### What is needed
Scan the entries below and return each line that contains "shift".

(Extracted data entries)

*** Block opens ***

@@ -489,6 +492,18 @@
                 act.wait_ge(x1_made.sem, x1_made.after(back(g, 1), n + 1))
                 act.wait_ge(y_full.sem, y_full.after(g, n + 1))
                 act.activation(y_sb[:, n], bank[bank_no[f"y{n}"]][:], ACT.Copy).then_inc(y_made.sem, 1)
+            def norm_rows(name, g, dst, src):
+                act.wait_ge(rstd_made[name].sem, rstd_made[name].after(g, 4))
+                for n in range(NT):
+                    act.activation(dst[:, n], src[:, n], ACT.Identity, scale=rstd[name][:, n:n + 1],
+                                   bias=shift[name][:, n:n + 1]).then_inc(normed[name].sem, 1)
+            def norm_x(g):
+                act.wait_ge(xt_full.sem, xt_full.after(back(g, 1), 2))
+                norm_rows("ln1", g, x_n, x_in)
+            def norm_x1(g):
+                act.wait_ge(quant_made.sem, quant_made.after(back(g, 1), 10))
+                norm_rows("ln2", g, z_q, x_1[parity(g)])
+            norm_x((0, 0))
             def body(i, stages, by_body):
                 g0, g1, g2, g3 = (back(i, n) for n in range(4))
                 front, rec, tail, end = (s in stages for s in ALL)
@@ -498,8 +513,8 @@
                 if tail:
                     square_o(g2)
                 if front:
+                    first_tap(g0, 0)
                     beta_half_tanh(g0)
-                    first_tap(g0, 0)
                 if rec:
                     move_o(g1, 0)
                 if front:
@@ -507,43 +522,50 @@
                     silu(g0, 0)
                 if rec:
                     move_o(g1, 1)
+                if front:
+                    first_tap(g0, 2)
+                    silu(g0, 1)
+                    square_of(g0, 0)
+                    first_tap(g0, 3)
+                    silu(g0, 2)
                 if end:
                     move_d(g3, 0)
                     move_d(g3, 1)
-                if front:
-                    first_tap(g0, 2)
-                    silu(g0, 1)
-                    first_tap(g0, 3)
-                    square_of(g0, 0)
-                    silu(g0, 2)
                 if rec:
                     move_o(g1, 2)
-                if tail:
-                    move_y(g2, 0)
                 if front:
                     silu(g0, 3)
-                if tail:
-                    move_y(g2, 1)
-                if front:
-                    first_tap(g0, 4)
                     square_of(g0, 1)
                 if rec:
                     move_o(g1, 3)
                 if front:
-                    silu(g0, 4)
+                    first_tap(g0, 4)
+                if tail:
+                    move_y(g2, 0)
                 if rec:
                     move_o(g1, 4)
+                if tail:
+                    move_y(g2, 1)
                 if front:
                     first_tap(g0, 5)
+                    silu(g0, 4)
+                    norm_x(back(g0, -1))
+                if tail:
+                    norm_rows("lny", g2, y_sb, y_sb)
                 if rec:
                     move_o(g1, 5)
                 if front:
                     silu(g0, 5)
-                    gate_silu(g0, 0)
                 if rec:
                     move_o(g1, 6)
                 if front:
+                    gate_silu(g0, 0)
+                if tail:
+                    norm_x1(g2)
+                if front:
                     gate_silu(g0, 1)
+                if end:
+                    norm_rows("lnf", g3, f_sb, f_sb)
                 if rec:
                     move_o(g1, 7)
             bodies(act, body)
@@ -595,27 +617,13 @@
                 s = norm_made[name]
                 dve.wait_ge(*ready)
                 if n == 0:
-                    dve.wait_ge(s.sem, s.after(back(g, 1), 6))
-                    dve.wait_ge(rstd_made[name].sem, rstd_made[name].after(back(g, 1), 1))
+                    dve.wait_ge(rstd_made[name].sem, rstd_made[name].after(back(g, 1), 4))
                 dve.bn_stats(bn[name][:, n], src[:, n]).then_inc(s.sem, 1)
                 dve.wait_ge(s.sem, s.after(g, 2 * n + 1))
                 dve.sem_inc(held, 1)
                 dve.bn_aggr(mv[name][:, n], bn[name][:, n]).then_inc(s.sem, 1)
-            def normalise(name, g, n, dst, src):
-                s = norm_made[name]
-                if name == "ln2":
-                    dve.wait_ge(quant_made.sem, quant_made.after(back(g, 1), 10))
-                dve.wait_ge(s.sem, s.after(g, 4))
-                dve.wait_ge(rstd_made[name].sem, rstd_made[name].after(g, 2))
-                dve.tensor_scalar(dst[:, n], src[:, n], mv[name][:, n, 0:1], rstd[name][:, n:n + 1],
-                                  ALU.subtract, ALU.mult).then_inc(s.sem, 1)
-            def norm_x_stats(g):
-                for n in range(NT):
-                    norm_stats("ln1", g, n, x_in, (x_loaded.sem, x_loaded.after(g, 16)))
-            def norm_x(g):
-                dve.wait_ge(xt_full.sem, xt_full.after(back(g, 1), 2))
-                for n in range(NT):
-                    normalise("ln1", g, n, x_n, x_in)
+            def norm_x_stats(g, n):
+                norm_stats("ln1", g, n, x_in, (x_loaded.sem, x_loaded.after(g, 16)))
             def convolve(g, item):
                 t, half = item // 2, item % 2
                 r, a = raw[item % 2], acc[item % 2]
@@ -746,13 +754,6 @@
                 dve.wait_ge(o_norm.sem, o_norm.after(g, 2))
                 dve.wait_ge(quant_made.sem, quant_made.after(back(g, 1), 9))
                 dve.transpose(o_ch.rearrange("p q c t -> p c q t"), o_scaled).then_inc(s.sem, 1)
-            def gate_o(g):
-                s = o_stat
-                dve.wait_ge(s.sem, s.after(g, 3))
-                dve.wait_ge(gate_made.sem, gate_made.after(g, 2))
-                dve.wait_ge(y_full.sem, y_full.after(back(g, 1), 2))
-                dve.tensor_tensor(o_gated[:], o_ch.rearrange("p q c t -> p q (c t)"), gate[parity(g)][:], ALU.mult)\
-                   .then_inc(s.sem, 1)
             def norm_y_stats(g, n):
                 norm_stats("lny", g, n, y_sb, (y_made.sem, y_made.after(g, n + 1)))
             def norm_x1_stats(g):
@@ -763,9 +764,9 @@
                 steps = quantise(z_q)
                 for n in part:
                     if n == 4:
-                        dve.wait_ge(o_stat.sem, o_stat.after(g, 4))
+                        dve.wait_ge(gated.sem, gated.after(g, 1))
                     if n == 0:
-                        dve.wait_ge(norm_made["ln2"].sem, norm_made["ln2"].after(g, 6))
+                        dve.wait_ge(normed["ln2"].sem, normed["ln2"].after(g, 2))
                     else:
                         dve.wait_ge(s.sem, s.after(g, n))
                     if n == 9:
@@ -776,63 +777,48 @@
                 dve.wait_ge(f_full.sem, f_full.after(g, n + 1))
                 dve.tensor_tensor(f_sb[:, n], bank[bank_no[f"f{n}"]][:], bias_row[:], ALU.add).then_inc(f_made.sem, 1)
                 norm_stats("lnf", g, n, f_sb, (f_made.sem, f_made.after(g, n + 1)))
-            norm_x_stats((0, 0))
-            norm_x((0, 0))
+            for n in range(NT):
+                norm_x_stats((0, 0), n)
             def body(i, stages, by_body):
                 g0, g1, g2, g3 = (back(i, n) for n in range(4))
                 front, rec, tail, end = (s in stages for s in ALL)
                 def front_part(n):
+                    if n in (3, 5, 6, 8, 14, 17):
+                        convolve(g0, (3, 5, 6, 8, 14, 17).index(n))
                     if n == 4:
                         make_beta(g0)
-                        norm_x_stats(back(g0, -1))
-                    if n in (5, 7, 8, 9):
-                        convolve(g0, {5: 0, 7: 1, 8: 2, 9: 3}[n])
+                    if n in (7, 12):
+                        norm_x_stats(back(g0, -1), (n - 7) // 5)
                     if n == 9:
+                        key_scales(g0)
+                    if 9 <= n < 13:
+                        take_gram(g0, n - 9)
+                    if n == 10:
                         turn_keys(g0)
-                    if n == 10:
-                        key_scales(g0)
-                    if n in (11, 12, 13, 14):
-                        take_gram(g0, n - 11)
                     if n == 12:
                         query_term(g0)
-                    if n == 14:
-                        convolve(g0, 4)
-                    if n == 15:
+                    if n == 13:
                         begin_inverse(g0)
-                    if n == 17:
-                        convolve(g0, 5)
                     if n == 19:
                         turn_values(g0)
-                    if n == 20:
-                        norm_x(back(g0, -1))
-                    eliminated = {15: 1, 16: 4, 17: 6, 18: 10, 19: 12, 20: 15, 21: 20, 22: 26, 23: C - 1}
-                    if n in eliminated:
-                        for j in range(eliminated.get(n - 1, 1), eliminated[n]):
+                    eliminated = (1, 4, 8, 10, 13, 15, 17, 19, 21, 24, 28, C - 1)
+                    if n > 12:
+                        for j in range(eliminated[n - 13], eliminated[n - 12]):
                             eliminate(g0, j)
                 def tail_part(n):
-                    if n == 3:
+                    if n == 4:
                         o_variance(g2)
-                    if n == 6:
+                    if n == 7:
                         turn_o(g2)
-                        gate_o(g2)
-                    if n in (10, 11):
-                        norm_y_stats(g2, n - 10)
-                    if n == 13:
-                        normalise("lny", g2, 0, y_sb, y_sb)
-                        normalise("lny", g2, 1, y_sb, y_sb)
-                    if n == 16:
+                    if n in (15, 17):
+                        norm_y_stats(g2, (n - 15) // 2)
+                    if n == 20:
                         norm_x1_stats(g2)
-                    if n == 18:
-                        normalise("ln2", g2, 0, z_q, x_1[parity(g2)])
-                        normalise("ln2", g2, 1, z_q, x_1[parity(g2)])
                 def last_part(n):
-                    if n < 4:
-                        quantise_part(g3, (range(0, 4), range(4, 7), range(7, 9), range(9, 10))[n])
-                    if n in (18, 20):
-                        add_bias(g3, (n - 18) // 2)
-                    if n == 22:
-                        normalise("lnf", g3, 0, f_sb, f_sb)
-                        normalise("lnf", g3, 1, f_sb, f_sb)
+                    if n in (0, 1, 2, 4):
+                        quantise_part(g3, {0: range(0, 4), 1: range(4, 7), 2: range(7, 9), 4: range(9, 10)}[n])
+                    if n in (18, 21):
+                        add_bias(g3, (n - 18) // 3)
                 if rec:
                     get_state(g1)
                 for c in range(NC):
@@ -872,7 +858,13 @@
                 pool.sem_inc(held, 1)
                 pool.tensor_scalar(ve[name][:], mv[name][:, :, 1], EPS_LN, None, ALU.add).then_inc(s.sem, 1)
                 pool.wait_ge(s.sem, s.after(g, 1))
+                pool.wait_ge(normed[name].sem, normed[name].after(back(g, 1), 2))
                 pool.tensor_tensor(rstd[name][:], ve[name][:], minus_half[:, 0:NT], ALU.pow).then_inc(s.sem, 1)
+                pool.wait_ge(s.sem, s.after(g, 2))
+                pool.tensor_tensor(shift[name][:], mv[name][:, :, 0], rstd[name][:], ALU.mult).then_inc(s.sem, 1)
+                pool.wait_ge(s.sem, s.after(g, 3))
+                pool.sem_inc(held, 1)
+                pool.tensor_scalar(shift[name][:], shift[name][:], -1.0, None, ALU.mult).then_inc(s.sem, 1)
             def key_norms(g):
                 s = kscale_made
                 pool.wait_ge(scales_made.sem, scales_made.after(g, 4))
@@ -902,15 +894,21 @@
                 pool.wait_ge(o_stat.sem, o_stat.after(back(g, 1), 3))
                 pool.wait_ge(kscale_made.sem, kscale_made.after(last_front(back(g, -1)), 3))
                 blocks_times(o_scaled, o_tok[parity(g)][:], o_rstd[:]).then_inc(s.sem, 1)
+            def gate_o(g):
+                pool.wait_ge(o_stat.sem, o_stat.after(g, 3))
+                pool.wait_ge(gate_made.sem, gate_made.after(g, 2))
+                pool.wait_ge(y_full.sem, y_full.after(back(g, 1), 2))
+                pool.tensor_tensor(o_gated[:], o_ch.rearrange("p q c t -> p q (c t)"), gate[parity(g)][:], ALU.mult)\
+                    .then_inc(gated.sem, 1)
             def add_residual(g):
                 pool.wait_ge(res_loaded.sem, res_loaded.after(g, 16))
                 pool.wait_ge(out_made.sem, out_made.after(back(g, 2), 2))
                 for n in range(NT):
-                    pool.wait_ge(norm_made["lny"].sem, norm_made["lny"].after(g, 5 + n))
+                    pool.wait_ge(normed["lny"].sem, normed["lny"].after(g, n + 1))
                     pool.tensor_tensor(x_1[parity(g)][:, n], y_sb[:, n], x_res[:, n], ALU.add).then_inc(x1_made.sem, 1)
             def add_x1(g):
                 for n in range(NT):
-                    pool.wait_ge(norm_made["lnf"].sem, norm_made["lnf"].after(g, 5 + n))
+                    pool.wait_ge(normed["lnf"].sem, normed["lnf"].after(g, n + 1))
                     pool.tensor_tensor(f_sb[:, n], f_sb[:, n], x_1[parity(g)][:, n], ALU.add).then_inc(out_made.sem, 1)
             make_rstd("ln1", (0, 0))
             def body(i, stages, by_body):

*** Block closes ***

### Solution
+                                   bias=shift[name][:, n:n + 1]).then_inc(normed[name].sem, 1)
+                pool.tensor_tensor(shift[name][:], mv[name][:, :, 0], rstd[name][:], ALU.mult).then_inc(s.sem, 1)
+                pool.tensor_scalar(shift[name][:], shift[name][:], -1.0, None, ALU.mult).then_inc(s.sem, 1)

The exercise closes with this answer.